Redundancy of word and sub-word occurrences in large documents can be effectively utilized in an OCR system to improve recognition results. Most OCR systems employ language modeling techniques as a post-processing step; however these techniques do not use important pictorial information that exist in the text image. In case of large-scale recognition of degraded documents, this information is even more valuable. In our previous work, we proposed a subword image clustering method for the applications dealing with large printed documents. In our clustering method, the ideal case is when all equivalent sub-word images lie in one cluster. To overcome the issues of low print quality, the clustering method uses an image matching algorithm for measuring the distance between two sub-word images. The measured distance with a set of simple shape features were used to cluster all sub-word images. In this paper, we analyze the effects of adding more shape features on processing time, purity of clustering, and the final recognition rate. Previously published experiments have shown the efficiency of our method on a book. Here we present extended experimental results and evaluate our method on another book with totally different font face. Also we show that the number of the new created clusters in a page can be used as a criteria for assessing the quality of print and evaluating preprocessing phases.

Paper Details

Date Published: 8 February 2015
PDF: 12 pages
Proc.
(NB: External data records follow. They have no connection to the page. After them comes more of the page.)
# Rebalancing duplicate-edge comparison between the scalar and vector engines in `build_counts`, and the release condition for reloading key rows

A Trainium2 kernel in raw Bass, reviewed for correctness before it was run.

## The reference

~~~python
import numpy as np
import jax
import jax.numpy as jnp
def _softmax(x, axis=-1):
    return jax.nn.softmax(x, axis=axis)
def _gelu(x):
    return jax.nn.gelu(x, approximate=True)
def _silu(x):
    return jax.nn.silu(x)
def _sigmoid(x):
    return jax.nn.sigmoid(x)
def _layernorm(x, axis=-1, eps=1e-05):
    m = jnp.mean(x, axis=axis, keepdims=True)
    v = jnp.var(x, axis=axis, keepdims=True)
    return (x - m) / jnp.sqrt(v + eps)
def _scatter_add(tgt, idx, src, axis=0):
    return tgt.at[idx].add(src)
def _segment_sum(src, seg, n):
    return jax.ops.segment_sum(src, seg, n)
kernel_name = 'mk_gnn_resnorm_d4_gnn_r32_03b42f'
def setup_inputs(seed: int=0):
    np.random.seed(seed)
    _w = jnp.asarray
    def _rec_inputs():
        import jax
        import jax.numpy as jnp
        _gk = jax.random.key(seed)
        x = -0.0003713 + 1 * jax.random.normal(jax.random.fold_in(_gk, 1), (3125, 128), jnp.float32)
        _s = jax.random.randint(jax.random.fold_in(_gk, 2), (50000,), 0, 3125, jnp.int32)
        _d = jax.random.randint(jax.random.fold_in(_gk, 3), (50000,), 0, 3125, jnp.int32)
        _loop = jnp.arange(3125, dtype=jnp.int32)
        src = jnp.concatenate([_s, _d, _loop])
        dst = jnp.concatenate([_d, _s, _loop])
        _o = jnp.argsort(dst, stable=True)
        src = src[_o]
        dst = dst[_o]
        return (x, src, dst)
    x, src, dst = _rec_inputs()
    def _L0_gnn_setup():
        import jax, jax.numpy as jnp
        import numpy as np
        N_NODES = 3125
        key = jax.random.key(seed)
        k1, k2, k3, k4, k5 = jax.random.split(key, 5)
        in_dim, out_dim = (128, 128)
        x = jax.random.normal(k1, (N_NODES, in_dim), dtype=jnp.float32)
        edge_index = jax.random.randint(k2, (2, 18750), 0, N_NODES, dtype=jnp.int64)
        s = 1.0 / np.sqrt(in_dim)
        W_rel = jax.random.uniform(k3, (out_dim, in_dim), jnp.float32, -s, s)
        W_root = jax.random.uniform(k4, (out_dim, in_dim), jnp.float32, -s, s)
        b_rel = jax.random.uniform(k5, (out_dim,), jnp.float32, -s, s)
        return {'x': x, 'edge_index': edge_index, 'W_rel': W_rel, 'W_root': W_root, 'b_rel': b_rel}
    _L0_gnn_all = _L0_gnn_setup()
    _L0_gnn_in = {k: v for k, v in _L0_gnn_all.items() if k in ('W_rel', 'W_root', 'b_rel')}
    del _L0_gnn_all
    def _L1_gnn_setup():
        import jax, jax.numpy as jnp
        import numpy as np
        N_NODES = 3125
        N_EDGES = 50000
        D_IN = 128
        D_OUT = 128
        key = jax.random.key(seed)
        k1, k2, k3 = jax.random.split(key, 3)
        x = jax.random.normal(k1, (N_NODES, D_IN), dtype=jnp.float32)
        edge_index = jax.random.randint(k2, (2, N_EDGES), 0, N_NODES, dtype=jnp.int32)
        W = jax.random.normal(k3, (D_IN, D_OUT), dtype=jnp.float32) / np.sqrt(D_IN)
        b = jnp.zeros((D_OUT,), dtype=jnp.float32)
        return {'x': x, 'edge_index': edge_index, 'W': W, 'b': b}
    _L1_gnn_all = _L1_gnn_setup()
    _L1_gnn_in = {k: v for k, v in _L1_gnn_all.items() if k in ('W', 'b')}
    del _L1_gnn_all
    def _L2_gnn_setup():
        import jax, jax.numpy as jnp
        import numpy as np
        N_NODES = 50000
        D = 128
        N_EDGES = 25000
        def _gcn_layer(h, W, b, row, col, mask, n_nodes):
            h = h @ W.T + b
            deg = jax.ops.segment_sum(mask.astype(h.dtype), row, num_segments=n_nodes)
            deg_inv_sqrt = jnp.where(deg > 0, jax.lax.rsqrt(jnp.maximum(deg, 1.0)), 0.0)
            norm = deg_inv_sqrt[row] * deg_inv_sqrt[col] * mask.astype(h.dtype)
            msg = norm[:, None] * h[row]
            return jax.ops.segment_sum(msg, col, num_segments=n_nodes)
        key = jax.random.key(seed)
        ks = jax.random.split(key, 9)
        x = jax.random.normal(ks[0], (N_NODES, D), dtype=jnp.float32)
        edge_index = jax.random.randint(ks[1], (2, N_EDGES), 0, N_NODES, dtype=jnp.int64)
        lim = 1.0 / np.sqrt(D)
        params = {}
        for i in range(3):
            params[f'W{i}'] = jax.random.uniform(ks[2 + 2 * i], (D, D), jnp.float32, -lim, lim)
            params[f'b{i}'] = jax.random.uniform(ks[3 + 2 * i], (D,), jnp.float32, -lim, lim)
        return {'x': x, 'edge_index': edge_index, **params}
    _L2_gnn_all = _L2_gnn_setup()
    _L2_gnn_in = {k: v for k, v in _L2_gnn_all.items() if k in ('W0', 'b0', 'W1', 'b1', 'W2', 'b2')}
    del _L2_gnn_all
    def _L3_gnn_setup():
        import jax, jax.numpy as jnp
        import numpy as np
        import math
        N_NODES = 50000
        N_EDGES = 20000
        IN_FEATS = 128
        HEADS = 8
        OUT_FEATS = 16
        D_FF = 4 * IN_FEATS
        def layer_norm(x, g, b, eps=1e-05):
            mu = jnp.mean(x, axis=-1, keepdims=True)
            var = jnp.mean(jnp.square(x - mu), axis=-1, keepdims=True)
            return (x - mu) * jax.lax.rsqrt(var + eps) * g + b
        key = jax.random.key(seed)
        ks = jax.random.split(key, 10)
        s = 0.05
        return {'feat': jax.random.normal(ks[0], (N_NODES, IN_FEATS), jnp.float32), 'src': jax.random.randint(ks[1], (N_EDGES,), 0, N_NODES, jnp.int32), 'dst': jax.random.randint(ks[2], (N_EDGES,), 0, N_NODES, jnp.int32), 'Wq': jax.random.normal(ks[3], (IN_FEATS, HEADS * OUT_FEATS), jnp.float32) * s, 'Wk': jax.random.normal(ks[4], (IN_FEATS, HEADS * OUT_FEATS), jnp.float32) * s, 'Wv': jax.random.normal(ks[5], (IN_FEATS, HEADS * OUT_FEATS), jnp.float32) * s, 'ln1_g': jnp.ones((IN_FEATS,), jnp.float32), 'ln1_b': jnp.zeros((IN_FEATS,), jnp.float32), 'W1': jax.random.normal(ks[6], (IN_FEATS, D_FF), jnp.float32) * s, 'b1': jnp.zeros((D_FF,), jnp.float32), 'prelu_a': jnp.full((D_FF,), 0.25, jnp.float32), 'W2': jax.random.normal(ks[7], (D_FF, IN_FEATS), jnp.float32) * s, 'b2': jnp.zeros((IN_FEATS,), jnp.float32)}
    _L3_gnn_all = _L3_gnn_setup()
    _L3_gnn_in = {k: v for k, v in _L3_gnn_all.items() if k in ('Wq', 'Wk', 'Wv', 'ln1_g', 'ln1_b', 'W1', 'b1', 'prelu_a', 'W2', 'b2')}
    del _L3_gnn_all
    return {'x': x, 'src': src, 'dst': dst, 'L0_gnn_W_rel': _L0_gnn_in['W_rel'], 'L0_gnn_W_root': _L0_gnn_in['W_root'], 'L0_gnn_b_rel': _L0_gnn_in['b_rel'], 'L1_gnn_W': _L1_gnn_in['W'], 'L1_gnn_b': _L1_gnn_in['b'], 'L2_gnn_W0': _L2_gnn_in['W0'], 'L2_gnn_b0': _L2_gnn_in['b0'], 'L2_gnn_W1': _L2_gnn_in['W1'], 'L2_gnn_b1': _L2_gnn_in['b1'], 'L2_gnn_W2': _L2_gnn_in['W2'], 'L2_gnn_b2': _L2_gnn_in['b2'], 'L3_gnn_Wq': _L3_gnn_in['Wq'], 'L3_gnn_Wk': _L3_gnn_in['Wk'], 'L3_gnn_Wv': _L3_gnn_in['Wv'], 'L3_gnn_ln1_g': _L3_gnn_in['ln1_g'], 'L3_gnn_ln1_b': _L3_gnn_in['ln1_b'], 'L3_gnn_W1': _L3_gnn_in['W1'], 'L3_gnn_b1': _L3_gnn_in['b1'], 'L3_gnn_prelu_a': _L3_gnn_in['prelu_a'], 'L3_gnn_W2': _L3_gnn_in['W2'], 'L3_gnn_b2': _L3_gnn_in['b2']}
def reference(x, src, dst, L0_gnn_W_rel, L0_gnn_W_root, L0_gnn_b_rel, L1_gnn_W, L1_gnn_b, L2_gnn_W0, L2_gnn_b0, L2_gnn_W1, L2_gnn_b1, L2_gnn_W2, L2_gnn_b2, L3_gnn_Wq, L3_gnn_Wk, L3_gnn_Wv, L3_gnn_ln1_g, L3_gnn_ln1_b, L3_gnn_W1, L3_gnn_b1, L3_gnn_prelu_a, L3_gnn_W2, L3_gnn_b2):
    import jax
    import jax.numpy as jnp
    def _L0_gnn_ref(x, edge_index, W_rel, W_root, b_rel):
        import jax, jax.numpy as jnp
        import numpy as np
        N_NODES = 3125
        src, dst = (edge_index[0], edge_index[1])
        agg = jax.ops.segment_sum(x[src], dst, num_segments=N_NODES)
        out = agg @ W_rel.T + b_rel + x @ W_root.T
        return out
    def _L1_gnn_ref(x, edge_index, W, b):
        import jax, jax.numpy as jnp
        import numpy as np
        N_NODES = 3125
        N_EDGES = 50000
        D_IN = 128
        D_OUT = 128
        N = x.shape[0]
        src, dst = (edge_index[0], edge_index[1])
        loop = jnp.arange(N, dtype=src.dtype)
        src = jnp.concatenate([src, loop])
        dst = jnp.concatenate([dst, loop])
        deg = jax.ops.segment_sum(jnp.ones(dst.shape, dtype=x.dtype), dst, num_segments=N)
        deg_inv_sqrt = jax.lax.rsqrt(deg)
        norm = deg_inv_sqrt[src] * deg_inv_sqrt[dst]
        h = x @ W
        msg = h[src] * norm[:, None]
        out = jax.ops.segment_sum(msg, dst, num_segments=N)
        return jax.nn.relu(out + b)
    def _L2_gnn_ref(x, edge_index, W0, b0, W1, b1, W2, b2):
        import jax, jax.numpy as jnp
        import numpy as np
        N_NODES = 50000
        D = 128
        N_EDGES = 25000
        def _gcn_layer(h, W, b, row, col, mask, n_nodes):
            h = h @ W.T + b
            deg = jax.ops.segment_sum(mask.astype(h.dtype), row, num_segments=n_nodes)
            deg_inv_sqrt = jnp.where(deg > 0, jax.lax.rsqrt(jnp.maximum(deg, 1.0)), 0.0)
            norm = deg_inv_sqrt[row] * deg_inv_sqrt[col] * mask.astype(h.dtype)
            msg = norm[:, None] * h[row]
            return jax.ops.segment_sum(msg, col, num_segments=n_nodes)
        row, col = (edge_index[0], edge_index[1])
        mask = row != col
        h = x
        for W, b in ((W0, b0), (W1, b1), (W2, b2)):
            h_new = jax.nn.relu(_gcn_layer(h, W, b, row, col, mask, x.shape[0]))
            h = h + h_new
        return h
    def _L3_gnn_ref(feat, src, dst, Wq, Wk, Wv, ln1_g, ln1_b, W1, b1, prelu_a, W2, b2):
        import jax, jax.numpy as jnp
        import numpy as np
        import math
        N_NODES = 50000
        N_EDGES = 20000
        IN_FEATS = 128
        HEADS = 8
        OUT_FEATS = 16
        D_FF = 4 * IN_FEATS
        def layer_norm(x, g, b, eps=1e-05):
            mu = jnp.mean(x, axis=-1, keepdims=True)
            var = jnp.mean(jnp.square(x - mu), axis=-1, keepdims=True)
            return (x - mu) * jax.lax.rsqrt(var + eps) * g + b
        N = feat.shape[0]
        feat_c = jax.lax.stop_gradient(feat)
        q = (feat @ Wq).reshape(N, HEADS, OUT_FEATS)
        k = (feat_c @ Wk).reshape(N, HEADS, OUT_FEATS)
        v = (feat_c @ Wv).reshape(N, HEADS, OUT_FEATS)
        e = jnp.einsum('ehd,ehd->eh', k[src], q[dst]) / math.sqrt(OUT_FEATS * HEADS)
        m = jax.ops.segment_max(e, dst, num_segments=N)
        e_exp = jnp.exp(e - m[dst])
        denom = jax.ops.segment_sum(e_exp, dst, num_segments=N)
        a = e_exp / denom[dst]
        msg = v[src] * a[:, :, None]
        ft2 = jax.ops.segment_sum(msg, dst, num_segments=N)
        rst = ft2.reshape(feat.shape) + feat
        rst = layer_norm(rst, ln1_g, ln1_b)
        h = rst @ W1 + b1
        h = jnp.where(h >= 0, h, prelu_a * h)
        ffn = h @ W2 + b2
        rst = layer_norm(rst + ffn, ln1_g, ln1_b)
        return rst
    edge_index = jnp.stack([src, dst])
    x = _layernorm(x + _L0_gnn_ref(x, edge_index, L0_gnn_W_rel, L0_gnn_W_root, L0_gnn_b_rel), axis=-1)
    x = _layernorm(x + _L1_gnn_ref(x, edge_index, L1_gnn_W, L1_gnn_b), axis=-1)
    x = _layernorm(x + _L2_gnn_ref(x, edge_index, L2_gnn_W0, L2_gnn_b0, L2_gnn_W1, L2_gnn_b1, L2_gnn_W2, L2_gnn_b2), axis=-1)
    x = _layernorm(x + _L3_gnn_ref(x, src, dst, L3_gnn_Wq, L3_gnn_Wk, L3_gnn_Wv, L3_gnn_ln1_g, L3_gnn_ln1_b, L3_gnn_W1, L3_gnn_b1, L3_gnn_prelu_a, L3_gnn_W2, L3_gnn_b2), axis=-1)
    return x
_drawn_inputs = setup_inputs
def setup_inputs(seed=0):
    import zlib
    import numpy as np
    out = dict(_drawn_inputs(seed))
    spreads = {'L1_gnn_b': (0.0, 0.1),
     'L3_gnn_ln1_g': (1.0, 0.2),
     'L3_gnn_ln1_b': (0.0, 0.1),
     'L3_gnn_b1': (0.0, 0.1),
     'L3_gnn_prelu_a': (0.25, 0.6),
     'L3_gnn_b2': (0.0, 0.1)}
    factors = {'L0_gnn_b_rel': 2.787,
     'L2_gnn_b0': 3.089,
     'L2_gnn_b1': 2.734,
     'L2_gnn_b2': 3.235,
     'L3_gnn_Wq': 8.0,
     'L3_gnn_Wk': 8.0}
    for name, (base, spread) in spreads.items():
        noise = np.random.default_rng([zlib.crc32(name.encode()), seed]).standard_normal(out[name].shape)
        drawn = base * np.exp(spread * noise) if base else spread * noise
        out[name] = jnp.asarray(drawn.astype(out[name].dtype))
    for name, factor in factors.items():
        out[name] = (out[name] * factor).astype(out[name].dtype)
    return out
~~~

SPIE 9402, Document Recognition and Retrieval XXII, 94020C (8 February 2015); doi: 10.1117/12.2075931
Show Author Affiliations
Mohammad Reza Soheili, Tarbiat Modares Univ. (Iran, Islamic Republic of)
Deutsches Forschungszentrum für Künstliche Intelligenz GmbH (Germany)
Ehsanollah Kabir, Tarbiat Modares Univ. (Iran, Islamic Republic of)
Didier Stricker, Deutsches Forschungszentrum für Künstliche Intelligenz GmbH (Germany)

Published in SPIE Proceedings Vol. 9402:
Document Recognition and Retrieval XXII
Eric K. Ringger; Bart Lamiroy, Editor(s)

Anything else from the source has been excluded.